6.5 | / 10 |
Users | 3.2 | |
Reviewer | 4.0 | |
Overall | 3.4 |
John Halder is a 'good' and decent individual with family problems: a neurotic wife, two demanding children and a mother suffering from senile dementia. A literary professor, Halder explores his personal circumstances in a novel advocating compassionate euthanasia. When the book is unexpectedly enlisted by powerful political figures in support of government propaganda, Halder finds his career rising in an optimistic current of nationalism and prosperity. Seemingly inconsequential decisions lead to choices, which lead to more choices... with eventually devastating effect.
Starring: Viggo Mortensen, Jason Isaacs, Jodie Whittaker, Steven Mackintosh, Mark StrongDrama | 100% |
Video codec: MPEG-4 AVC
Video resolution: 1080p
Aspect ratio: 2.34:1
Original aspect ratio: 2.39:1
English: DTS-HD Master Audio 5.1 (48kHz, 24-bit)
English: Dolby Digital 5.1 (448 kbps)
English SDH, Spanish
50GB Blu-ray Disc
Single disc (1 BD)
Region free
Movie | 4.0 | |
Video | 3.0 | |
Audio | 4.0 | |
Extras | 2.5 | |
Overall | 4.0 |
It can be an unsettling experience watching a hulking male actor who normally bristles with machismo take on an introspective, quieter role. A good example comes from forty years or so ago, when Robert Mitchum confounded the critics with his turn in the still largely underappreciated David Lean film Ryan’s Daughter. This rough and tumble actor, known as much for his off screen shenanigans as his dashing screen persona played an impotent Irish teacher seduced by one of his former students. The annals of film may not be exactly full of similar attempts by performers to defy their own typecasting, but certainly once the studio system had died down and actors became at least a little more in charge of their own destinies, it became more typical to see them stretch out and try, in the inimitable words of Monty Python’s Flying Circus, something completely different. That same unease at seeing a star more usually associated with action adventure, even mythically infused, roles take on a fumbling, insecure portrayal is front and center in Good, a largely riveting drama which posits Viggo Mortensen as a literature professor swept up in the madness of Nazi Germany. In fact it’s at least passingly interesting that both Mitchum and Mortensen play teachers who are led astray. If in Mitchum’s character’s case, it’s a case of unrequited love with no major consequences (for him, anyway) other than a broken heart, in Mortensen’s character’s case, it’s a situation of being slowly seduced by a sociopolitical madness which led to some of the greatest horrors mankind has ever known. Of course, Mortensen’s John Halder is meant to stand for the German people as a whole, individuals who slowly and ineluctably were drawn into the insanity of Hitler and his regime, leaving their morality and their souls in the dust of Nazi atrocities.
When Norman Jewison accepted the Academy Award for Oswald Morris' cinematography on Fiddler on the Roof, he closed his speech by saying something like, "And yes, Oswald did shoot this film through a silk stocking." That same gauzy softness fills Good's AVC encoded 1080p image (in 2.34:1) with diffuse light and a rather oddly lyrical looking image, perhaps done intentionally to make an ironic statement about the horrors being depicted. That softness may put off some viewers who want pristine clarity in their hi-def releases, but there actually is decent detail here, despite the gauziness, and colors especially are often resplendent and beautifully saturated. Contrast isn't extremely well defined, another aspect of the softness issue, and so some of the darker interior scenes lack sufficient fine detail. Black levels are pretty inconsistent as well, leeching over into milky territory more than a few times.

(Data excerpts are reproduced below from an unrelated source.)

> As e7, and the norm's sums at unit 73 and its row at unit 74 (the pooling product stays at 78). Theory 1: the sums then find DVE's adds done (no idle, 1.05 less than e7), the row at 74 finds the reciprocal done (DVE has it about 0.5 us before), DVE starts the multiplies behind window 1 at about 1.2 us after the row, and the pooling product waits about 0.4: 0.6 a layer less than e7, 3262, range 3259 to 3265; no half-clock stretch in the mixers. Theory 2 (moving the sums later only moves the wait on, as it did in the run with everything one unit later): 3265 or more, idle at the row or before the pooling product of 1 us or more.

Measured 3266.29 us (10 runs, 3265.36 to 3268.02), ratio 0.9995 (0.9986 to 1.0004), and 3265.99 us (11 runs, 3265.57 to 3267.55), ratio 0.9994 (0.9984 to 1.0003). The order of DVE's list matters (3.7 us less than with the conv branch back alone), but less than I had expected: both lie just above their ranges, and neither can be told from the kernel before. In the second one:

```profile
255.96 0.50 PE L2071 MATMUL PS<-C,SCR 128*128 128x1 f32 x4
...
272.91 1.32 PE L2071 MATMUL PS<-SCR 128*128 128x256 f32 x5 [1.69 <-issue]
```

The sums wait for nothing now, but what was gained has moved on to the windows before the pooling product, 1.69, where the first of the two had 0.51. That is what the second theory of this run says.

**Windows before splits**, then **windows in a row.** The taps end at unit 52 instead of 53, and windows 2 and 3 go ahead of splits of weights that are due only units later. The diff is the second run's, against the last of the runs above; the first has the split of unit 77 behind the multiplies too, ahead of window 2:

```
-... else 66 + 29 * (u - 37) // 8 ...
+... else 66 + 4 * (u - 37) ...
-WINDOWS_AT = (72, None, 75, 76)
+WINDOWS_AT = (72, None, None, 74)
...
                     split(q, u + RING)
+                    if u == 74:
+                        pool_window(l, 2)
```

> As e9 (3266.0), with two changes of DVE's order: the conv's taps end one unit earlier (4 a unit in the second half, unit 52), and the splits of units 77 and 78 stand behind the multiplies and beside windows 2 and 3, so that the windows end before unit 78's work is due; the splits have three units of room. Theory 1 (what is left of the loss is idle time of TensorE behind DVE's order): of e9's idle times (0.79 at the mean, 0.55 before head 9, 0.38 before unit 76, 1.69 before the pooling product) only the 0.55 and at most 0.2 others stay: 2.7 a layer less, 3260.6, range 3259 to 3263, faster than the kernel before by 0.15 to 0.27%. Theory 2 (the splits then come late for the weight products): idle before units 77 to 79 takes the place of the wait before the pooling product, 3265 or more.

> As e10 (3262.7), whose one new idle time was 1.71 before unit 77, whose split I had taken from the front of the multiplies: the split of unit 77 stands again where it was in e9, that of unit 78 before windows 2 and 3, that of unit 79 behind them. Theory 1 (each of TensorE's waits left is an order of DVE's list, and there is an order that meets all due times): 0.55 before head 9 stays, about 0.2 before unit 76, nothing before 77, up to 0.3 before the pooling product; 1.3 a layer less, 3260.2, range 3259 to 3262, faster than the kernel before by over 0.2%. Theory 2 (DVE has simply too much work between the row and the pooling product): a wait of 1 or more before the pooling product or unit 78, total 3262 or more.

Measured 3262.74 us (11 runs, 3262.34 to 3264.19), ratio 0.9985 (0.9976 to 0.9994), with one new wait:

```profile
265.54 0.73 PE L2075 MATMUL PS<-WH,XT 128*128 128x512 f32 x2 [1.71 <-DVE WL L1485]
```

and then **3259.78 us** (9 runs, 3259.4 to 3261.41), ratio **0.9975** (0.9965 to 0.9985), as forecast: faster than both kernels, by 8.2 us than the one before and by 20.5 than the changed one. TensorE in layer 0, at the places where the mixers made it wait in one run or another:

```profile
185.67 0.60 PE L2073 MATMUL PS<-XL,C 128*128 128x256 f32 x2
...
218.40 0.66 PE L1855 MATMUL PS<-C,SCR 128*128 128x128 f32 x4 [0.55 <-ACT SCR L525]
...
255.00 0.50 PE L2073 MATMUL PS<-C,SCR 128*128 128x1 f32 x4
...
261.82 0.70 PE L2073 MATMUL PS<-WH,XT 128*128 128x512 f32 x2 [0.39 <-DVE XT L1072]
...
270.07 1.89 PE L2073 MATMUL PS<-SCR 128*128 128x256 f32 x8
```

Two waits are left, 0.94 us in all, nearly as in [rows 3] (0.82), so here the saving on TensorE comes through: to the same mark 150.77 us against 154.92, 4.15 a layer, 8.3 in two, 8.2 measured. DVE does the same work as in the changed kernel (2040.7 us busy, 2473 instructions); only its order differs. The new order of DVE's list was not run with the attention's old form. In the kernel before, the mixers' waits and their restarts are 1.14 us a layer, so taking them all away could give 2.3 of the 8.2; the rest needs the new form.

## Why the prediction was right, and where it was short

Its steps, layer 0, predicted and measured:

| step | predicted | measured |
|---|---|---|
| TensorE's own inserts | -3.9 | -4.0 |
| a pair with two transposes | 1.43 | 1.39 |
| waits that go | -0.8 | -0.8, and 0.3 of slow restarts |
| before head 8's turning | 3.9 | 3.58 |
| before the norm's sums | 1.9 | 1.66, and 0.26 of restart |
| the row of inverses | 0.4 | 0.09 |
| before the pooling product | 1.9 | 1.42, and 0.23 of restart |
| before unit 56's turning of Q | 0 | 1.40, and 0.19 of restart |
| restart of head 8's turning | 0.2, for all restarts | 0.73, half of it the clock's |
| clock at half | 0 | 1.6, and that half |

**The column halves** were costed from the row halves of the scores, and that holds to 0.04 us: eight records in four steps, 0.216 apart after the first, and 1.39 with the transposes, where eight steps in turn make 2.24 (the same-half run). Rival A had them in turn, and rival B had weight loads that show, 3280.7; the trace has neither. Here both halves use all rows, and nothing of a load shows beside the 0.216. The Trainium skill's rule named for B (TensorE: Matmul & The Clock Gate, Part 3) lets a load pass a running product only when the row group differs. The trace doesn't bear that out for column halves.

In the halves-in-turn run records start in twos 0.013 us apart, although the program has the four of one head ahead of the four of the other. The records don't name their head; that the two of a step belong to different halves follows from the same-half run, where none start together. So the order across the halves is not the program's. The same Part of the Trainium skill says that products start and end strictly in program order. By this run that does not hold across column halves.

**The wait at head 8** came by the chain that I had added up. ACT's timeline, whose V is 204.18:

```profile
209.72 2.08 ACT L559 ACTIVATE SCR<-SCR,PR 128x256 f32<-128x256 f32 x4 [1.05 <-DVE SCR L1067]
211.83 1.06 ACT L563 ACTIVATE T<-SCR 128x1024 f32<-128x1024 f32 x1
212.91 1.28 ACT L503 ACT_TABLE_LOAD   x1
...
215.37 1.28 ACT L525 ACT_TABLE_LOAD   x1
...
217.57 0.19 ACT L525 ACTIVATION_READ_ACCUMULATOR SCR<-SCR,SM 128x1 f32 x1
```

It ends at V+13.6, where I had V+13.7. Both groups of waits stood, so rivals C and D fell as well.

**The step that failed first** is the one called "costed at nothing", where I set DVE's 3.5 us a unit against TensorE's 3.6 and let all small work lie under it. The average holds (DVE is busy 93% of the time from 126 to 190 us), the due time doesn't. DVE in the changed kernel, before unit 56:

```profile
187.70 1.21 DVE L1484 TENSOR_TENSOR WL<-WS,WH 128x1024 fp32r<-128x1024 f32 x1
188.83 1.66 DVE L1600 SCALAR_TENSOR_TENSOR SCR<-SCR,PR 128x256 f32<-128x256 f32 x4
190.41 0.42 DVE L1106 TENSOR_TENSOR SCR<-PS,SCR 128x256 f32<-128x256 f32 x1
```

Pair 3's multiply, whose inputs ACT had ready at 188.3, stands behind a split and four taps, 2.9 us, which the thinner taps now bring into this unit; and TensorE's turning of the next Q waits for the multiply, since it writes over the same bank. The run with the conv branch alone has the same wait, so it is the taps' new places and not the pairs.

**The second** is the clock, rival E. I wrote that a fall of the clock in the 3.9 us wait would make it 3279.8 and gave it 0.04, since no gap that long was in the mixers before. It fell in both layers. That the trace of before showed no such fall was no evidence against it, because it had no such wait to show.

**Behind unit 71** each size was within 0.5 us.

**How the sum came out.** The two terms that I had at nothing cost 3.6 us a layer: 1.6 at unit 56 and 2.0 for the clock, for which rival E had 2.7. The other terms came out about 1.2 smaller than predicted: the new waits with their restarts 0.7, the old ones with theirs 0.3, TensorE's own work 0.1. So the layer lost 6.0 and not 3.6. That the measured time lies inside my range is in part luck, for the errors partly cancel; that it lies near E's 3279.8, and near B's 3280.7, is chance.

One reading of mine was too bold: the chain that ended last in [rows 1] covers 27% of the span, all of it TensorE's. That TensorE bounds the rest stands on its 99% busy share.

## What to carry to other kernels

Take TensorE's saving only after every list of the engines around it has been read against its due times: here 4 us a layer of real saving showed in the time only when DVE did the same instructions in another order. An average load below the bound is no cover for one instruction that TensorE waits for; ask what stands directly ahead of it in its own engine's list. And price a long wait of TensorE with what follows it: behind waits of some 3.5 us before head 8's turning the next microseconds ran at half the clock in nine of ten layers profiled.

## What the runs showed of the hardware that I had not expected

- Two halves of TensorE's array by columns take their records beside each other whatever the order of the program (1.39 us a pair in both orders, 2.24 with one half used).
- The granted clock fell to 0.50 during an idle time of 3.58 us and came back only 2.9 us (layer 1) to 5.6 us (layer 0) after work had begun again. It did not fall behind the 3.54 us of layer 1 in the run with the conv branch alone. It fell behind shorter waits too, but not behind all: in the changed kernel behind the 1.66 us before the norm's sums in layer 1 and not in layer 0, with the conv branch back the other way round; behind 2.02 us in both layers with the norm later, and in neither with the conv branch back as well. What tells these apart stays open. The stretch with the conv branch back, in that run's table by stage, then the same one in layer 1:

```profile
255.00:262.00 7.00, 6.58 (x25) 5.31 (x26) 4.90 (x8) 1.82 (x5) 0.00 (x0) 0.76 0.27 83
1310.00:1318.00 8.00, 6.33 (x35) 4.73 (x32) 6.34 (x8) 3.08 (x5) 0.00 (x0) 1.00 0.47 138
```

Good is almost all small, intimate dialogue scenes, so don't expect a wealth of bombast from its lossless DTS-HD Master Audio 5.1 mix. There are several moments of really excellent, intense surround activity, notably the horrifying Kristallnacht sequence, where smashing windows, screams of terror and the flicker of flames cavort around the surround channels in a danse macabre. Fidelity here is excellent, and the many snippets of Mahler music prick at the edges of the subconcious like some bad aural nightmare. Dialogue is crisp and clear, and there's some surprising dynamic range here, with occasional, but very effective LFE (listen for the great "whoomp" when an old flash camera is used to take Halder's picture). This isn't a showy track to be sure, but it gets the job done quite well.
Aside from the theatrical trailer, two fairly long SD featurettes are included, Interviews (59:39), which feature the stars talking about the project (with interstitials describing what they're talking about, perhaps put there for release to television stations for PR), and a Behind the Scenes (29:43), which shows some sequences being filmed.
Good could have use a little more fleshing out to make its central thesis even more cogent and compelling. As it stands, it's still a thought provoking and very disturbing look at one man's descent into moral turpitude, despite his better angels knowing otherwise. Mortensen has never been better, in a completely unusual role for the actor. Recommended.